Jika pada cara pertama belum berhasil, lakukan cara kedua. Dengan membersihkan seluruh permukaan memory dengan menggunakan tiner atau alkohol. Gunakan cotton bath untuk membantu membersihkan kaki-kaki IC. Pastikan benar-benar bersih dan kering sebelum memasangnya kembali.

3. Beri stimulasi arus listrik pada RAM dengan Multimeter.

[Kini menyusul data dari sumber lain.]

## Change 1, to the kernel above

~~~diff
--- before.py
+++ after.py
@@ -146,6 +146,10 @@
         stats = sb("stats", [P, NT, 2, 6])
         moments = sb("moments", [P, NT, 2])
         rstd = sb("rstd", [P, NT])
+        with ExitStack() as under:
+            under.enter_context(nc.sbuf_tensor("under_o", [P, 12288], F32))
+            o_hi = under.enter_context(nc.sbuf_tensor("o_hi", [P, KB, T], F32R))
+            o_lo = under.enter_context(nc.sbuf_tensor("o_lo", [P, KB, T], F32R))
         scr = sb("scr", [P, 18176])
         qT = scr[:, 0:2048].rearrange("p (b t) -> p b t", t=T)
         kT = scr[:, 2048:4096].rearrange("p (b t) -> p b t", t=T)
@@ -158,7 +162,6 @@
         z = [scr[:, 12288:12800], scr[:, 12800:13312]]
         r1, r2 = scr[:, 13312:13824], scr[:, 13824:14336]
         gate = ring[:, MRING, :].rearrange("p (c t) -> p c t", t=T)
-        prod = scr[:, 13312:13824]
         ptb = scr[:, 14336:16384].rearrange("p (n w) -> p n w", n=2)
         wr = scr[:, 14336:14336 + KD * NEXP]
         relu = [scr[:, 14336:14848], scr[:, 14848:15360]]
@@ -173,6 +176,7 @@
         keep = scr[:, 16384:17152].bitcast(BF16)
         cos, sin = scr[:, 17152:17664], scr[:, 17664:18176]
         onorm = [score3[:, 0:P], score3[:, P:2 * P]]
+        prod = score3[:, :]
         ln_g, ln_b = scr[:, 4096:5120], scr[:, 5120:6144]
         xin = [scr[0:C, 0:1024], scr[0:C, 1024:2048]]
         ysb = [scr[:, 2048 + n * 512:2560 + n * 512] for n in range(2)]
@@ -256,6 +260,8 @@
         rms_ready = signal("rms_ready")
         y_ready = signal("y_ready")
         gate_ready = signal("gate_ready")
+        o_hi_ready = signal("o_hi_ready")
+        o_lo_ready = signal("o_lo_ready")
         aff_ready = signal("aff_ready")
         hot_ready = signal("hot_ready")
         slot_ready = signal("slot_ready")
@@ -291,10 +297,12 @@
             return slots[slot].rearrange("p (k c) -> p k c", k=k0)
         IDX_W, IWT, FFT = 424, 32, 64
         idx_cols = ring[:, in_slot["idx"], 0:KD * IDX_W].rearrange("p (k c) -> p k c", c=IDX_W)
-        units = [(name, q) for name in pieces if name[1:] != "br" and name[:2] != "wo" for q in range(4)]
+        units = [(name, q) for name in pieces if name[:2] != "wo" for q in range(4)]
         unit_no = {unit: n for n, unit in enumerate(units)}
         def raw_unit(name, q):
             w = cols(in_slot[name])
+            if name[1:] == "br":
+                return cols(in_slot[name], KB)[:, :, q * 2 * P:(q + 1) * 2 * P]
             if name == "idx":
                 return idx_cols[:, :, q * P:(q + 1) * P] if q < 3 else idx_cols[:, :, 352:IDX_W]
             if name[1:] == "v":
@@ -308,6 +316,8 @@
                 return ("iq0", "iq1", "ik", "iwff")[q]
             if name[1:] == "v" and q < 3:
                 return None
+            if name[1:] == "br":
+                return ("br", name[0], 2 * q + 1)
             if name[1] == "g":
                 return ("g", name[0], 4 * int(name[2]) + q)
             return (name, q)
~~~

Jika kedua cara sebelumnya belum berhasil, silakan coba usaha ketiga. Dengan menggunakan arus listrik dari multimeter sebagai “pancingan” untuk memperbaiki adanya gangguan aliran arus listrik yang dibutuhkan RAM untuk bekerja. Prinsip kerjanya sama dengan reset CMOS pada motherboard.

Caranya, set skala multimeter pada skala Ohm dengan posisi ukuran bebas (10K, 100K, dan seterusnya). Lalu tempelkan jarum negatif (kabel hitam) pada salah satu pin tembaga pada kaki-kaki RAM, dan jarum positif (kabel merah) pada kaki-kaki IC memory. Tempelkan jarum kabel merah pada semua kaki IC/chipset memory satu persatu. Jika sudah, bersihkan dan pasang RAM.

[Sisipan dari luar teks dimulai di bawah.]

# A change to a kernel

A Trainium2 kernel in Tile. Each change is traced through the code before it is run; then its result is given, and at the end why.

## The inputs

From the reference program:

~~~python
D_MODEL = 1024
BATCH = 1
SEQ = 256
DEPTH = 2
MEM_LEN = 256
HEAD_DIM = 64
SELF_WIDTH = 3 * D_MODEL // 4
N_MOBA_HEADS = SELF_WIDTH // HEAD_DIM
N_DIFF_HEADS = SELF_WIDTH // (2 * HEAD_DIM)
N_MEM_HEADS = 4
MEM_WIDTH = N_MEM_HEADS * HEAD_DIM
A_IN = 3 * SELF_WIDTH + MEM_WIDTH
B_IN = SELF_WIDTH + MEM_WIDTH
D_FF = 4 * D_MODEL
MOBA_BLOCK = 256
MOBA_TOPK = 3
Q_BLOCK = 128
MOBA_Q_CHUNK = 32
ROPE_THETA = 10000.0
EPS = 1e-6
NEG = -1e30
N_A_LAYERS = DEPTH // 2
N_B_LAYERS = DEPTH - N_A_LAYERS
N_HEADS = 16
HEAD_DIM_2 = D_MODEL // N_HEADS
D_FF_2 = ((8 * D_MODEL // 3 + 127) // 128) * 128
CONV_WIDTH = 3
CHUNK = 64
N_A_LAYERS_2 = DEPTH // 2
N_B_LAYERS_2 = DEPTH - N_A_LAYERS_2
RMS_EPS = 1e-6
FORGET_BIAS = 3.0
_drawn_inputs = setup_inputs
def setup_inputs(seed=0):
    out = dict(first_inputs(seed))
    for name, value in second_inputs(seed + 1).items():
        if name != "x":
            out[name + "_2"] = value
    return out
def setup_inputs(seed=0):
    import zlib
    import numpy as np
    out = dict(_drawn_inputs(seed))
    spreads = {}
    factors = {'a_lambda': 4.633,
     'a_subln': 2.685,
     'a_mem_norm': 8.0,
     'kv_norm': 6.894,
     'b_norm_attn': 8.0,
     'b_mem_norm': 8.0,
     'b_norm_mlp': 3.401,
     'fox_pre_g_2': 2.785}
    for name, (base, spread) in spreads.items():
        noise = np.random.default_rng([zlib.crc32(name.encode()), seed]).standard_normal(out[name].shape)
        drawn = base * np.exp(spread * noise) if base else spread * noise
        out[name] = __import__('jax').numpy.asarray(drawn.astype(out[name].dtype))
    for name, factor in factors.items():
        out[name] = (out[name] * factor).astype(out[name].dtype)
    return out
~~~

Pada tahap ini biasanya RAM yang rusak (mati/error) sudah bisa digunakan secara normal. Pada beberapa kasus diperlukan beberapa kali “trial and error”. Saya pernah mengalami mengulang cara 1-3 beberapa kali hingga akhirnya RAM berhasil diperbaiki. Jika memang sampai beberapa kali dicoba belum berhasil, patut dicoba cara terakhir yang paling ekstrim.

Cara Ekstrim: Mencuci RAM dengan detergen dan memanaskannya.

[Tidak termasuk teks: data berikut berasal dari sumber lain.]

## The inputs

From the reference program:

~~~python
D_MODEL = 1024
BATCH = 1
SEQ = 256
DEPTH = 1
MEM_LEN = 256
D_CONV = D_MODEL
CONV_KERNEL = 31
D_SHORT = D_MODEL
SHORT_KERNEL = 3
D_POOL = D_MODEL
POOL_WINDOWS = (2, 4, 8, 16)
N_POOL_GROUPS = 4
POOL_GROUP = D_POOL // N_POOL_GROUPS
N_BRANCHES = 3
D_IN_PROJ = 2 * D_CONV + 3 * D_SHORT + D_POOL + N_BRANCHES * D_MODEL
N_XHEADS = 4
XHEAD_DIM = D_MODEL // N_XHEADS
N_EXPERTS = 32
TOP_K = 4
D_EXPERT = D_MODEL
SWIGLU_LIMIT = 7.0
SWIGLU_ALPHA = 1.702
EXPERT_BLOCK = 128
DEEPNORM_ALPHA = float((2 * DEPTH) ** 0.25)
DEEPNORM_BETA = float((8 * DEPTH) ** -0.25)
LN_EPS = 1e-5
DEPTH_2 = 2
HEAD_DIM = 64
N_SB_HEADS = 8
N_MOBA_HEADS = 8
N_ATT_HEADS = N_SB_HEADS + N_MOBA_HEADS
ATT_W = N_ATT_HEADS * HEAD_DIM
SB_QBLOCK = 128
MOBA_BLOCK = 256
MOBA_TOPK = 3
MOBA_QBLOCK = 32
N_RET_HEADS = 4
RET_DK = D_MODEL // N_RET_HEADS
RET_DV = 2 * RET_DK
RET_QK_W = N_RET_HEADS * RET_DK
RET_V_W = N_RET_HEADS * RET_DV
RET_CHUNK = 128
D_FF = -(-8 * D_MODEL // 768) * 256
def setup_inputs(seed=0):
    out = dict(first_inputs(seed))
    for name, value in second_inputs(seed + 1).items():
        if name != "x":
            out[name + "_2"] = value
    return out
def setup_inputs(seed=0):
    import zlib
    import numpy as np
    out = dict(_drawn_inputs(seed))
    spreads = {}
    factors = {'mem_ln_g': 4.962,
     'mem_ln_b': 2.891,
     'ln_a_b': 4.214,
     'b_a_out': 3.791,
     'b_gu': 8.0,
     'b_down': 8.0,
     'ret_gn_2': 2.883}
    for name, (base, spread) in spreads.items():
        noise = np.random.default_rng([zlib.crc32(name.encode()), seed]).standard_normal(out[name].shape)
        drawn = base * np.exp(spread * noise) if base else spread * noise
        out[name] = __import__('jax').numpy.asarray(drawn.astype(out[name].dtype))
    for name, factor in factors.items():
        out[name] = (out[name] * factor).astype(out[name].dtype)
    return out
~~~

Cara ini tidak saya rekomendasikan, karena resikonya 50:50. Saya hanya berani mencuci RAM apabila sudah yakin bila RAM saya benar-benar mati dan tidak bisa diperbaiki dengan tiga cara di atas. Caranya, rendam RAM dalam air detergen sambil disikat dengan sikat lembut. Setelah itu, angin-anginkan sampai benar-benar kering. Setelah kering, panaskan RAM dengan hair dryer, oven, atau langsung di bawah sinar matahari. Ingat, jangan memanaskan terlalu lama karena PCB akan rusak.

Prinsip kerjanya selain untuk membersihkan yaitu untuk menghubung-singkatkan IC sehingga me-reset ulang IC. Dengan pemanasan yang bertujuan untuk menghilangkan gangguan pada jalur arus listrik. Anda bisa memvariasikan tiga cara sebelumnya setelah mempraktikkan cara ekstrim ini.

Sekian tiga cara plus satu cara ekstrim tentang cara memperbaiki RAM yang rusak atau error. Semoga bisa membantu Anda dalam menghemat pengeluaran karena tidak perlu mengganti yang rusak dengan yang baru.